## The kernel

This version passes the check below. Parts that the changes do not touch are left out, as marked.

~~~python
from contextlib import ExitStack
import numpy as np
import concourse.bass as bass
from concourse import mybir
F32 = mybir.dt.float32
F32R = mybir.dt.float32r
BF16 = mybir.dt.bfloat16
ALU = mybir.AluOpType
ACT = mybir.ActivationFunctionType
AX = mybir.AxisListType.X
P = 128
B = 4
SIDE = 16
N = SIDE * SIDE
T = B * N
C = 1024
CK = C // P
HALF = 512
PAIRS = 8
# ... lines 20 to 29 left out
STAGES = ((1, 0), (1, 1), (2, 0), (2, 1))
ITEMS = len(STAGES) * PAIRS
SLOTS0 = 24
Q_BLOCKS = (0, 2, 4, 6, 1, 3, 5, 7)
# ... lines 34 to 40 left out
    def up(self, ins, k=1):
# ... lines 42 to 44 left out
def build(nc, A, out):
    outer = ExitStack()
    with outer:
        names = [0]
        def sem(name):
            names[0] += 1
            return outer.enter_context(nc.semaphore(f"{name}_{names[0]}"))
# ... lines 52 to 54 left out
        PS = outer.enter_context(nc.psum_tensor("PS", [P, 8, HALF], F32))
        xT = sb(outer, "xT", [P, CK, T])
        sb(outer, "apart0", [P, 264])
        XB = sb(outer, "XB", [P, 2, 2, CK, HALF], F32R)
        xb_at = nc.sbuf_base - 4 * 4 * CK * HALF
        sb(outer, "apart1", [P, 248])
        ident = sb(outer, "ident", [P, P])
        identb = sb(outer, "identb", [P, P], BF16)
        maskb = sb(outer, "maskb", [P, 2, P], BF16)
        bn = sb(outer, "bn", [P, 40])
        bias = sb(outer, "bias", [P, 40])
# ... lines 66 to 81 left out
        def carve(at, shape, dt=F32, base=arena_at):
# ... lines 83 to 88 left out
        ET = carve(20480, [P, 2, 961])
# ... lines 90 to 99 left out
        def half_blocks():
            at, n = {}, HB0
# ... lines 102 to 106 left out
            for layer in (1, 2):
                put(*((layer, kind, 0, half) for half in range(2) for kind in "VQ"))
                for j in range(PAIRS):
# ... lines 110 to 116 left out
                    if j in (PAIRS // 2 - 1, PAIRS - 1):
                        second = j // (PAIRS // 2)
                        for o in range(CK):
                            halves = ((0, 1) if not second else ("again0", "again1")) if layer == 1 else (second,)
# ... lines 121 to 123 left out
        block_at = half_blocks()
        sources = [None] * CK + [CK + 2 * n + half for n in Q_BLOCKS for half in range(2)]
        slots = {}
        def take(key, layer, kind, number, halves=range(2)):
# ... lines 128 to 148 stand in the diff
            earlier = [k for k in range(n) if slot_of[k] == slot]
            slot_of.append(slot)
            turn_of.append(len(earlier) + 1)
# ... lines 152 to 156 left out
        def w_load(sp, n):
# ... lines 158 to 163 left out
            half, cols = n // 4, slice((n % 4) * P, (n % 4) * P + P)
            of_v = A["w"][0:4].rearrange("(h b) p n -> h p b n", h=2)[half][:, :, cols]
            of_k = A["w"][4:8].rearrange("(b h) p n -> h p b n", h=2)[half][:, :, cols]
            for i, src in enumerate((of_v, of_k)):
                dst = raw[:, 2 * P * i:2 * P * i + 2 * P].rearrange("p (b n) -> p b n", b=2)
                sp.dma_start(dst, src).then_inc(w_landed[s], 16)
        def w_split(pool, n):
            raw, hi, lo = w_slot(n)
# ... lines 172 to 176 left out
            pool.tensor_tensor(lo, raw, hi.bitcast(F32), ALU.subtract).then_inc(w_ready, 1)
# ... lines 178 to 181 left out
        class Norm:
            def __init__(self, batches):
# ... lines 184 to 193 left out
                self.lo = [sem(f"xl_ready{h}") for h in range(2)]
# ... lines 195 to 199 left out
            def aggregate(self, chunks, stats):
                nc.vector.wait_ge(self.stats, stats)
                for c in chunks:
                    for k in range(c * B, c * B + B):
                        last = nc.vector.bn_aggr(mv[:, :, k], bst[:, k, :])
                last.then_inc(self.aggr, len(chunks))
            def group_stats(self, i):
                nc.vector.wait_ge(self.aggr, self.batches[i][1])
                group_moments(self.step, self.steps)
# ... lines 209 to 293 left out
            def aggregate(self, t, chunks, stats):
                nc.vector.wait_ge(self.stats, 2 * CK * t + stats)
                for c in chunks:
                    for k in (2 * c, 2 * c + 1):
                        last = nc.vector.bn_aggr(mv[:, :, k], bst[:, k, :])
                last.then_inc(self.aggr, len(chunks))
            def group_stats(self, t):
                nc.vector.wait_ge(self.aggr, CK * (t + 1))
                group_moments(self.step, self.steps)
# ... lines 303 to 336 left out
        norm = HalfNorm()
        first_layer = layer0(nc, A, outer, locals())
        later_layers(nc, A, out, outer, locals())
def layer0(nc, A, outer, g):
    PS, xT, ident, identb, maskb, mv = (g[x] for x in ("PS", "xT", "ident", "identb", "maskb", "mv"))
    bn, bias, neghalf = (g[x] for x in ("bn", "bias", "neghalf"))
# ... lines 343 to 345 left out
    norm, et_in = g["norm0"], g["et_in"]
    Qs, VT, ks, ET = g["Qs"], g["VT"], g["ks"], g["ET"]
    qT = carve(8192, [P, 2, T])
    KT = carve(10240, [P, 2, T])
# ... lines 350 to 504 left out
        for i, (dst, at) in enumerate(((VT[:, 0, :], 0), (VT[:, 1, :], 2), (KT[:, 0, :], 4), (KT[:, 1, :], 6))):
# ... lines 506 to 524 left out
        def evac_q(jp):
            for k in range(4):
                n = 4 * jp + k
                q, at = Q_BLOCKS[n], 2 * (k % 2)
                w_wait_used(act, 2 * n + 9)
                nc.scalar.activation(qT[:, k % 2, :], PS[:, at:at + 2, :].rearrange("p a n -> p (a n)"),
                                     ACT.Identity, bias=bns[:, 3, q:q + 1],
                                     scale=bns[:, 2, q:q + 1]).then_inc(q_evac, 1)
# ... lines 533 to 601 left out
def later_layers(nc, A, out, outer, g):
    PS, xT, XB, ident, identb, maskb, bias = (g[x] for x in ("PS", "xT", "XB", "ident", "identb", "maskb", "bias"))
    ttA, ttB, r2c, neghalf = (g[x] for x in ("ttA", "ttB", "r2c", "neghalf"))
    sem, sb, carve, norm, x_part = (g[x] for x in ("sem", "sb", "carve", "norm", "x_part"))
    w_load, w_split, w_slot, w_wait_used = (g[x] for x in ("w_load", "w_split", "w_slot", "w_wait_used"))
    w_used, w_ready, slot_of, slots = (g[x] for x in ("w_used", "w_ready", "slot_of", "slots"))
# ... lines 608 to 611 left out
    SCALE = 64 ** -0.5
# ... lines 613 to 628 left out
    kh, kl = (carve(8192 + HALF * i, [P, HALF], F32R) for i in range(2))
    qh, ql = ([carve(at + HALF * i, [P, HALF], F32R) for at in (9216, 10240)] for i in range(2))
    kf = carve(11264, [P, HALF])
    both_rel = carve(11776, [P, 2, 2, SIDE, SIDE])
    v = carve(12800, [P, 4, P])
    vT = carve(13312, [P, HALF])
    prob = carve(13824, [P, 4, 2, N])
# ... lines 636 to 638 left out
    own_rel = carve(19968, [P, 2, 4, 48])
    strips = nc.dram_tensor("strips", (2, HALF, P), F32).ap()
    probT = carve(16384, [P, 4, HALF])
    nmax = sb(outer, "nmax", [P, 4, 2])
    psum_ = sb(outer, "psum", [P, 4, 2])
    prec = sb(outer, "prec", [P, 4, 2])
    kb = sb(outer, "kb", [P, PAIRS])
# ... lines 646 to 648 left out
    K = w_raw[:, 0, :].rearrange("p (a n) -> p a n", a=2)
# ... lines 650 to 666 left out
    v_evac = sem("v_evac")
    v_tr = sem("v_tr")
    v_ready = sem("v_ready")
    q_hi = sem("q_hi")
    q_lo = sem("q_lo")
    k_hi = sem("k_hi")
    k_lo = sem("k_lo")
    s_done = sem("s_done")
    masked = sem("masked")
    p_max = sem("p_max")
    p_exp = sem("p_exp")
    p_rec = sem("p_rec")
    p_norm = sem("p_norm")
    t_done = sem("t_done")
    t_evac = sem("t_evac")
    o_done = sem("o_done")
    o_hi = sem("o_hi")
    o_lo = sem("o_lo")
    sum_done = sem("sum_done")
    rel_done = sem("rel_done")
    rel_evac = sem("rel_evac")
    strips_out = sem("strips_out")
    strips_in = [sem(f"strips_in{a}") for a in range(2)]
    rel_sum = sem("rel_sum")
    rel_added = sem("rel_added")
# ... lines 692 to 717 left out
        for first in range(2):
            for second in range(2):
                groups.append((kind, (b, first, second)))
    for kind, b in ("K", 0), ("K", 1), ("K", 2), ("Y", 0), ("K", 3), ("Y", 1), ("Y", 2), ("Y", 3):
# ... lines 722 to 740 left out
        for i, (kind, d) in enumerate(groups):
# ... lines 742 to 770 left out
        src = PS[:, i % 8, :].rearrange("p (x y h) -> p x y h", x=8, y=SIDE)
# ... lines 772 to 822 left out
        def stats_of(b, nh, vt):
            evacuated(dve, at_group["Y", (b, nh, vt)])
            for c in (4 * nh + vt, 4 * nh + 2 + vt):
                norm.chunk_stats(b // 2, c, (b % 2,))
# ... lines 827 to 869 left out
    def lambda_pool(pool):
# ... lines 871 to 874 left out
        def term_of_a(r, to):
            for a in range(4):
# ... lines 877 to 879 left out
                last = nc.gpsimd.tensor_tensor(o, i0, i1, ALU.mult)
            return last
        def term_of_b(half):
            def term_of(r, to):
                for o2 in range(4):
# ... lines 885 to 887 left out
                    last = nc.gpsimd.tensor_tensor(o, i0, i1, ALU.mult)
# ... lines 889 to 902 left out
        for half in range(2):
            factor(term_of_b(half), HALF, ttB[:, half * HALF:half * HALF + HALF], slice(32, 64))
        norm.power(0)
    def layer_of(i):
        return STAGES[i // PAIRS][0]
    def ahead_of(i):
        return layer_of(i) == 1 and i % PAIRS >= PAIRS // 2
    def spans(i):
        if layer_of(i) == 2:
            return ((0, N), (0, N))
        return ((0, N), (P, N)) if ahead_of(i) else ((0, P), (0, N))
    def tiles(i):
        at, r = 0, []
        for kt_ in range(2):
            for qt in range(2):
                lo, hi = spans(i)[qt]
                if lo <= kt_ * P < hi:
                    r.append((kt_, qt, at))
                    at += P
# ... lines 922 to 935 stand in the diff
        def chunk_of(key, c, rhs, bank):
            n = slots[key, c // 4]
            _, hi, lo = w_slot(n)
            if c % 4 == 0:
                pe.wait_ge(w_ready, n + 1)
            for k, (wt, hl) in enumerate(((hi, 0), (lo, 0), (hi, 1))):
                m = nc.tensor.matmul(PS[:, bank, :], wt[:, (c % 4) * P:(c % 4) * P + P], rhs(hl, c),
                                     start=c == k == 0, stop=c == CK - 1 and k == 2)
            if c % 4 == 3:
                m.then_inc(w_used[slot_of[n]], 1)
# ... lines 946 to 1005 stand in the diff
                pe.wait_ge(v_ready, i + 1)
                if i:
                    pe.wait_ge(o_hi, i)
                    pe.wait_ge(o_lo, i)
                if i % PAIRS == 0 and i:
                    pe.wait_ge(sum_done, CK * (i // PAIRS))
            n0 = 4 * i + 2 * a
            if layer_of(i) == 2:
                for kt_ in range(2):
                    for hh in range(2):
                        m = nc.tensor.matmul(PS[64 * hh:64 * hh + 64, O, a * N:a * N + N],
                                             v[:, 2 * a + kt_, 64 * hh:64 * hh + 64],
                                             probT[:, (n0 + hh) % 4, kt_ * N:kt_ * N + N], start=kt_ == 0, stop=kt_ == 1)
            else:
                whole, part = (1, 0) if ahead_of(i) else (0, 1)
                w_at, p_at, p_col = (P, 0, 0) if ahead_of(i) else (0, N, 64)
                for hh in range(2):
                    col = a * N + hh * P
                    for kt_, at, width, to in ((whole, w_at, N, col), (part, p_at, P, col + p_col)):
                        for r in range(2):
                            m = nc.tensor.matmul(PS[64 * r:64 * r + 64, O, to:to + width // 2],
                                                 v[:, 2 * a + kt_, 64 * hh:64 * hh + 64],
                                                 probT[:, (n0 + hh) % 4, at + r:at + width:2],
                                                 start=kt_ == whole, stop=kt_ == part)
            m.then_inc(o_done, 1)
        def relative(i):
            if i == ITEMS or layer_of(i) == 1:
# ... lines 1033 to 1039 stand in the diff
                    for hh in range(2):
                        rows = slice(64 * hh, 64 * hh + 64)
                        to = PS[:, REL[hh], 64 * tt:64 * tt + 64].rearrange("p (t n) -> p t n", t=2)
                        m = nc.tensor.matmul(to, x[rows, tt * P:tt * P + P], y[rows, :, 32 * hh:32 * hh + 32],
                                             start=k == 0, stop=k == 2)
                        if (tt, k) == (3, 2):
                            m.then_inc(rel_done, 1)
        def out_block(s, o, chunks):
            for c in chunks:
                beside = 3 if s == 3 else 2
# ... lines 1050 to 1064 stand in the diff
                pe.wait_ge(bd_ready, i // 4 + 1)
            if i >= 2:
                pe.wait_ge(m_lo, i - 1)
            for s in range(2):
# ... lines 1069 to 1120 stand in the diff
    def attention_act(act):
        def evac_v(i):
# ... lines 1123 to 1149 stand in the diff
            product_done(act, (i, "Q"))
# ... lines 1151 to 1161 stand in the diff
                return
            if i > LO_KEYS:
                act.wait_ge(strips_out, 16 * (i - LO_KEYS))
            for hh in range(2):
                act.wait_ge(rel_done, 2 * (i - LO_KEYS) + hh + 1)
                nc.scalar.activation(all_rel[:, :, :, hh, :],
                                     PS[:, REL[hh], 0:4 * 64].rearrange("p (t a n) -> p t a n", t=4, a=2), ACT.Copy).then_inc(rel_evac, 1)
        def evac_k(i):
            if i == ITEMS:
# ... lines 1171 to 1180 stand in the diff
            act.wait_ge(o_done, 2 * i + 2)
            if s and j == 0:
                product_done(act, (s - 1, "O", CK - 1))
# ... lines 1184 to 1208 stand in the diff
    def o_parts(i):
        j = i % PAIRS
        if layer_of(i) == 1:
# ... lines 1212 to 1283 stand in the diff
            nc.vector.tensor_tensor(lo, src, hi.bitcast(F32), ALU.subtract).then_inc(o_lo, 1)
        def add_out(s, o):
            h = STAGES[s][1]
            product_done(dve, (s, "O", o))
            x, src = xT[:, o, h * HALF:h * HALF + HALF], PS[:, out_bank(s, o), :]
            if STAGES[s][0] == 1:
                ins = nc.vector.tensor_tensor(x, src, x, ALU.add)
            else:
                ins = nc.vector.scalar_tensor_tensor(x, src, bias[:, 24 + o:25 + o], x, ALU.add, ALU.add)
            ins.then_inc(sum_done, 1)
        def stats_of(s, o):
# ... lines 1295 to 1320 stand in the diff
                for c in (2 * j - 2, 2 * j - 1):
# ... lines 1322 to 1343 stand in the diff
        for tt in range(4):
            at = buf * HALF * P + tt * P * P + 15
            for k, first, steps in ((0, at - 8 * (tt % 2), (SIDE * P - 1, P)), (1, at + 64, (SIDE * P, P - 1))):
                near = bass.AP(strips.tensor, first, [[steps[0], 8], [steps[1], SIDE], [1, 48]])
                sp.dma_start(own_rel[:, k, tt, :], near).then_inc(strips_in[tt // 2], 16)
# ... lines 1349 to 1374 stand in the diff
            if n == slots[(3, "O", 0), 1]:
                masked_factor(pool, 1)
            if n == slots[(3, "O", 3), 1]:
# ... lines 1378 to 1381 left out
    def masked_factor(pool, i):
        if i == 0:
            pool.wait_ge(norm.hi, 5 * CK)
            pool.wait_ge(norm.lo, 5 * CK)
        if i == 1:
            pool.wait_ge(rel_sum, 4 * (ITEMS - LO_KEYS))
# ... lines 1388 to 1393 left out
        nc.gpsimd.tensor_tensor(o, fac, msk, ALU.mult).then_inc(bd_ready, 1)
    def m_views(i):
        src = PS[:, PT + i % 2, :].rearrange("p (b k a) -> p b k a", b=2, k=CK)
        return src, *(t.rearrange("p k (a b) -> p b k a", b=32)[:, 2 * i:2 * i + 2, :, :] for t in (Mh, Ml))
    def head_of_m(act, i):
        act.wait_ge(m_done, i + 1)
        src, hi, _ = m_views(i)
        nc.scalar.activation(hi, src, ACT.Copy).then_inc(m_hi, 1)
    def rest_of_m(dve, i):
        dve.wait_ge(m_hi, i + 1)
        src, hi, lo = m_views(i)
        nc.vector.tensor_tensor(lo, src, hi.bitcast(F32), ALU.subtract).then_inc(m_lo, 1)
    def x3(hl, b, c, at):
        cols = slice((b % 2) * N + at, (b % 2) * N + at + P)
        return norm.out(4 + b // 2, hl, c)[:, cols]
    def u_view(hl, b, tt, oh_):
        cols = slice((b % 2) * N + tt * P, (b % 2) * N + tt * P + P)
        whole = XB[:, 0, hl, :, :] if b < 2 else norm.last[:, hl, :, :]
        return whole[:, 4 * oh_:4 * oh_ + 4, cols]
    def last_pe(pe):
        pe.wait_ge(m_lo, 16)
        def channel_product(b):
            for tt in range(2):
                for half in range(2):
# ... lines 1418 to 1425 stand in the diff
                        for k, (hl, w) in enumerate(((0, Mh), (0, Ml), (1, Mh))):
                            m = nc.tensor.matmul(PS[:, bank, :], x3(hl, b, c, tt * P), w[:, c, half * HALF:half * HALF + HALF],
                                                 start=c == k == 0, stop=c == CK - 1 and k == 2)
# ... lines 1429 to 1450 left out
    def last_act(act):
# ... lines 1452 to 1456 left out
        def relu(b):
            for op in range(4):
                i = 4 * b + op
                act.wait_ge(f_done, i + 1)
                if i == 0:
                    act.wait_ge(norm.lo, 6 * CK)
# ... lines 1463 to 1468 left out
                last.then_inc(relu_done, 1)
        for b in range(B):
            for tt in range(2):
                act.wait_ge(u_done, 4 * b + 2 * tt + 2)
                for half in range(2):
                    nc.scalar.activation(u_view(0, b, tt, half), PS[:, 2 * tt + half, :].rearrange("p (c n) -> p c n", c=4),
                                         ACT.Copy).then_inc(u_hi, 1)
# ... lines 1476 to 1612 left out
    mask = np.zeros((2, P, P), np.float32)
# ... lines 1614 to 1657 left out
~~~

| REQUIRED ACTION |
Print again the lines of the entries above that fall between the line holding "probT = carve(16384, [P, 4, HALF])" and the line holding "# ... lines 772 to 822 left out", inclusive, exactly as they stand.

| RESPONSE TO THIS TASK |
    probT = carve(16384, [P, 4, HALF])
    nmax = sb(outer, "nmax", [P, 4, 2])
    psum_ = sb(outer, "psum", [P, 4, 2])
    prec = sb(outer, "prec", [P, 4, 2])
    kb = sb(outer, "kb", [P, PAIRS])
# ... lines 646 to 648 left out
    K = w_raw[:, 0, :].rearrange("p (a n) -> p a n", a=2)
# ... lines 650 to 666 left out
    v_evac = sem("v_evac")
    v_tr = sem("v_tr")
    v_ready = sem("v_ready")
    q_hi = sem("q_hi")
    q_lo = sem("q_lo")
    k_hi = sem("k_hi")
    k_lo = sem("k_lo")
    s_done = sem("s_done")
    masked = sem("masked")
    p_max = sem("p_max")
    p_exp = sem("p_exp")
    p_rec = sem("p_rec")
    p_norm = sem("p_norm")
    t_done = sem("t_done")
    t_evac = sem("t_evac")
    o_done = sem("o_done")
    o_hi = sem("o_hi")
    o_lo = sem("o_lo")
    sum_done = sem("sum_done")
    rel_done = sem("rel_done")
    rel_evac = sem("rel_evac")
    strips_out = sem("strips_out")
    strips_in = [sem(f"strips_in{a}") for a in range(2)]
    rel_sum = sem("rel_sum")
    rel_added = sem("rel_added")
# ... lines 692 to 717 left out
        for first in range(2):
            for second in range(2):
                groups.append((kind, (b, first, second)))
    for kind, b in ("K", 0), ("K", 1), ("K", 2), ("Y", 0), ("K", 3), ("Y", 1), ("Y", 2), ("Y", 3):
# ... lines 722 to 740 left out
        for i, (kind, d) in enumerate(groups):
# ... lines 742 to 770 left out
        src = PS[:, i % 8, :].rearrange("p (x y h) -> p x y h", x=8, y=SIDE)
# ... lines 772 to 822 left out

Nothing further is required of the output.